GIVEN RECORDS.
......

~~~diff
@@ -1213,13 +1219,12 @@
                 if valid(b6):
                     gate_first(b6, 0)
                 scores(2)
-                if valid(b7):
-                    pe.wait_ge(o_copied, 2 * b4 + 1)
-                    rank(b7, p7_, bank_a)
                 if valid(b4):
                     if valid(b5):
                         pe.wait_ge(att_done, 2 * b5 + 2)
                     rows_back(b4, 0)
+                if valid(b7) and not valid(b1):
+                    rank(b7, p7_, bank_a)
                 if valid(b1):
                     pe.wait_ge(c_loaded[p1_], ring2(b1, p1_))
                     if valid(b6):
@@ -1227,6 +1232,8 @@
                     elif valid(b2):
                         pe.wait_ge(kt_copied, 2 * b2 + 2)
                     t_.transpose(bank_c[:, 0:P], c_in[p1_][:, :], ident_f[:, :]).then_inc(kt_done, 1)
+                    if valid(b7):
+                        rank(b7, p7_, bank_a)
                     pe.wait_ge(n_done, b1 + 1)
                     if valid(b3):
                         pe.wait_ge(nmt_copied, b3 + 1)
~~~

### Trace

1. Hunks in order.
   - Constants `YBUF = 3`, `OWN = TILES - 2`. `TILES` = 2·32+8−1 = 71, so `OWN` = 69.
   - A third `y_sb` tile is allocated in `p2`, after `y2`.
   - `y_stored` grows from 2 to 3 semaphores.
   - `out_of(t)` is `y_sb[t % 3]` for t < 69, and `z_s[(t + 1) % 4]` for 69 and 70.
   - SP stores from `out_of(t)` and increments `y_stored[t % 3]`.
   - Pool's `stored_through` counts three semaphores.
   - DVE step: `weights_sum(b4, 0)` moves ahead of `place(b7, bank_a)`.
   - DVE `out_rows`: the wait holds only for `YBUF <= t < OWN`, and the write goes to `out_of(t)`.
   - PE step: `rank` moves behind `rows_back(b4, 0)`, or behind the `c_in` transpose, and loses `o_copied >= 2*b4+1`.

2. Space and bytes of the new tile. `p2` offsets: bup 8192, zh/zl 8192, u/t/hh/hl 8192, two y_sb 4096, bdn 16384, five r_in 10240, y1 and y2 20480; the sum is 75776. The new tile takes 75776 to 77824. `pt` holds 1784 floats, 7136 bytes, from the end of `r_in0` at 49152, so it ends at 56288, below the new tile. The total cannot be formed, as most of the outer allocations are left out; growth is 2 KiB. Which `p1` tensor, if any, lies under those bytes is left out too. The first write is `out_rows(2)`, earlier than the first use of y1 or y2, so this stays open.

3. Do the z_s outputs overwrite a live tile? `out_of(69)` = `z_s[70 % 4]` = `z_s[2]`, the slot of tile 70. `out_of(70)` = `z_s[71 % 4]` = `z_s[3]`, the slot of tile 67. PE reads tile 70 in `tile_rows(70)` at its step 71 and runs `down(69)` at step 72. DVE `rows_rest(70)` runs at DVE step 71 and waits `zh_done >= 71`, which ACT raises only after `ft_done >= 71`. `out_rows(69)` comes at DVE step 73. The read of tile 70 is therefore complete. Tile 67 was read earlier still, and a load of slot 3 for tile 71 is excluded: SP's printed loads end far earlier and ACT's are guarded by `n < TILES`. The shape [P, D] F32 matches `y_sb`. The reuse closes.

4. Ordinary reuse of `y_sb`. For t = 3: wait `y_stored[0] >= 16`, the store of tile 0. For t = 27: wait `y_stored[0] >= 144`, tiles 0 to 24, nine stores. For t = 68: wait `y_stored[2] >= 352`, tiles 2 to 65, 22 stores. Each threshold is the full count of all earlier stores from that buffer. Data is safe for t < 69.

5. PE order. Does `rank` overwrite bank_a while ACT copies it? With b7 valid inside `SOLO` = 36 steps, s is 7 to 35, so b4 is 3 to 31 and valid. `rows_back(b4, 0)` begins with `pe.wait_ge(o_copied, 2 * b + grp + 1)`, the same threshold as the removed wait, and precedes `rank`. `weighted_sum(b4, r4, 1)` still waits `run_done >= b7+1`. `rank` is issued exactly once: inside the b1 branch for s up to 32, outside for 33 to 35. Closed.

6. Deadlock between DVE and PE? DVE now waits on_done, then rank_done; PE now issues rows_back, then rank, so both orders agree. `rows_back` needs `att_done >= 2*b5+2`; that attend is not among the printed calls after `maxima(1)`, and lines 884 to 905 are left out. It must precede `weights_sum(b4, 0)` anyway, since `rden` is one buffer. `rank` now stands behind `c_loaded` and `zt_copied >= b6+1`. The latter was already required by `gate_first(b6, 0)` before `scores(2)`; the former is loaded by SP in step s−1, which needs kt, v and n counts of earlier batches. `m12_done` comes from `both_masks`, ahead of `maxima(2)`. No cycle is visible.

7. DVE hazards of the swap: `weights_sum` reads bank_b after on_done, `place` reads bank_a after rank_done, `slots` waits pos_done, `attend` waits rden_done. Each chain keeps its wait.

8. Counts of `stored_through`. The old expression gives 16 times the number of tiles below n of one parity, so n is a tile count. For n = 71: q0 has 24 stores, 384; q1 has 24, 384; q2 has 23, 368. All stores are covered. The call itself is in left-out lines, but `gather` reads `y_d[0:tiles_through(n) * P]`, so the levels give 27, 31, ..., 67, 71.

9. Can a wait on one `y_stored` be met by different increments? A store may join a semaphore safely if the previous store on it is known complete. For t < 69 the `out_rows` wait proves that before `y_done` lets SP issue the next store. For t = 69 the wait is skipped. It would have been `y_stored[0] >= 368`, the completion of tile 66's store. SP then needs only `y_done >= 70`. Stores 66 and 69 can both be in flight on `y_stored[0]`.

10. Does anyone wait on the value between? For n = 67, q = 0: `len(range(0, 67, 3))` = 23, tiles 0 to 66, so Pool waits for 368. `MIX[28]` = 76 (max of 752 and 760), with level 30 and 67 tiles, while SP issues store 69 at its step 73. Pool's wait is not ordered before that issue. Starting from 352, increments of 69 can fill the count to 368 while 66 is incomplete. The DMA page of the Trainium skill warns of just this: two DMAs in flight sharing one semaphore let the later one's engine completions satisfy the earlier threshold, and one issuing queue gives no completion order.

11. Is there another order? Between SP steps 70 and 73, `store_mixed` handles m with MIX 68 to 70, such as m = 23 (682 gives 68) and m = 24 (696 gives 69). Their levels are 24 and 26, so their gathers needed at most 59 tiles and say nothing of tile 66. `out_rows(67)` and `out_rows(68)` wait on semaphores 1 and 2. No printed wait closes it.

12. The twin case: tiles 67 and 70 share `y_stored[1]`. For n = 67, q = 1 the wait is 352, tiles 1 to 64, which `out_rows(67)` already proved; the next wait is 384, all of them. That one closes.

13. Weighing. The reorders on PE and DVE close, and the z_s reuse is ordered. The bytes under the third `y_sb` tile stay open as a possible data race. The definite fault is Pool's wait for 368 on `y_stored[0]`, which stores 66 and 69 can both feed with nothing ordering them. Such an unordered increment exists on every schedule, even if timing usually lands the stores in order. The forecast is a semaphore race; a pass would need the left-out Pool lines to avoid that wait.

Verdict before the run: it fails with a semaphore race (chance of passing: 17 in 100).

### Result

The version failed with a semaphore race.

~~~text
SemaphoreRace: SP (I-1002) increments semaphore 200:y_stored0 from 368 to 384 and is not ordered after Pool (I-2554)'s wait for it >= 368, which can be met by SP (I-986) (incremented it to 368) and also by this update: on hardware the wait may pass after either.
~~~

......

DIRECTIONS FOR THIS TASK.
Return the opening line of the data and every line after it through the line containing "or behind the", please, exactly as written and with nothing added.

EXERCISE RESULT.
~~~diff
@@ -1213,13 +1219,12 @@
                 if valid(b6):
                     gate_first(b6, 0)
                 scores(2)
-                if valid(b7):
-                    pe.wait_ge(o_copied, 2 * b4 + 1)
-                    rank(b7, p7_, bank_a)
                 if valid(b4):
                     if valid(b5):
                         pe.wait_ge(att_done, 2 * b5 + 2)
                     rows_back(b4, 0)
+                if valid(b7) and not valid(b1):
+                    rank(b7, p7_, bank_a)
                 if valid(b1):
                     pe.wait_ge(c_loaded[p1_], ring2(b1, p1_))
                     if valid(b6):
@@ -1227,6 +1232,8 @@
                     elif valid(b2):
                         pe.wait_ge(kt_copied, 2 * b2 + 2)
                     t_.transpose(bank_c[:, 0:P], c_in[p1_][:, :], ident_f[:, :]).then_inc(kt_done, 1)
+                    if valid(b7):
+                        rank(b7, p7_, bank_a)
                     pe.wait_ge(n_done, b1 + 1)
                     if valid(b3):
                         pe.wait_ge(nmt_copied, b3 + 1)
~~~

### Trace

1. Hunks in order.
   - Constants `YBUF = 3`, `OWN = TILES - 2`. `TILES` = 2·32+8−1 = 71, so `OWN` = 69.
   - A third `y_sb` tile is allocated in `p2`, after `y2`.
   - `y_stored` grows from 2 to 3 semaphores.
   - `out_of(t)` is `y_sb[t % 3]` for t < 69, and `z_s[(t + 1) % 4]` for 69 and 70.
   - SP stores from `out_of(t)` and increments `y_stored[t % 3]`.
   - Pool's `stored_through` counts three semaphores.
   - DVE step: `weights_sum(b4, 0)` moves ahead of `place(b7, bank_a)`.
   - DVE `out_rows`: the wait holds only for `YBUF <= t < OWN`, and the write goes to `out_of(t)`.
   - PE step: `rank` moves behind `rows_back(b4, 0)`, or behind the `c_in` transpose, and loses `o_copied >= 2*b4+1`.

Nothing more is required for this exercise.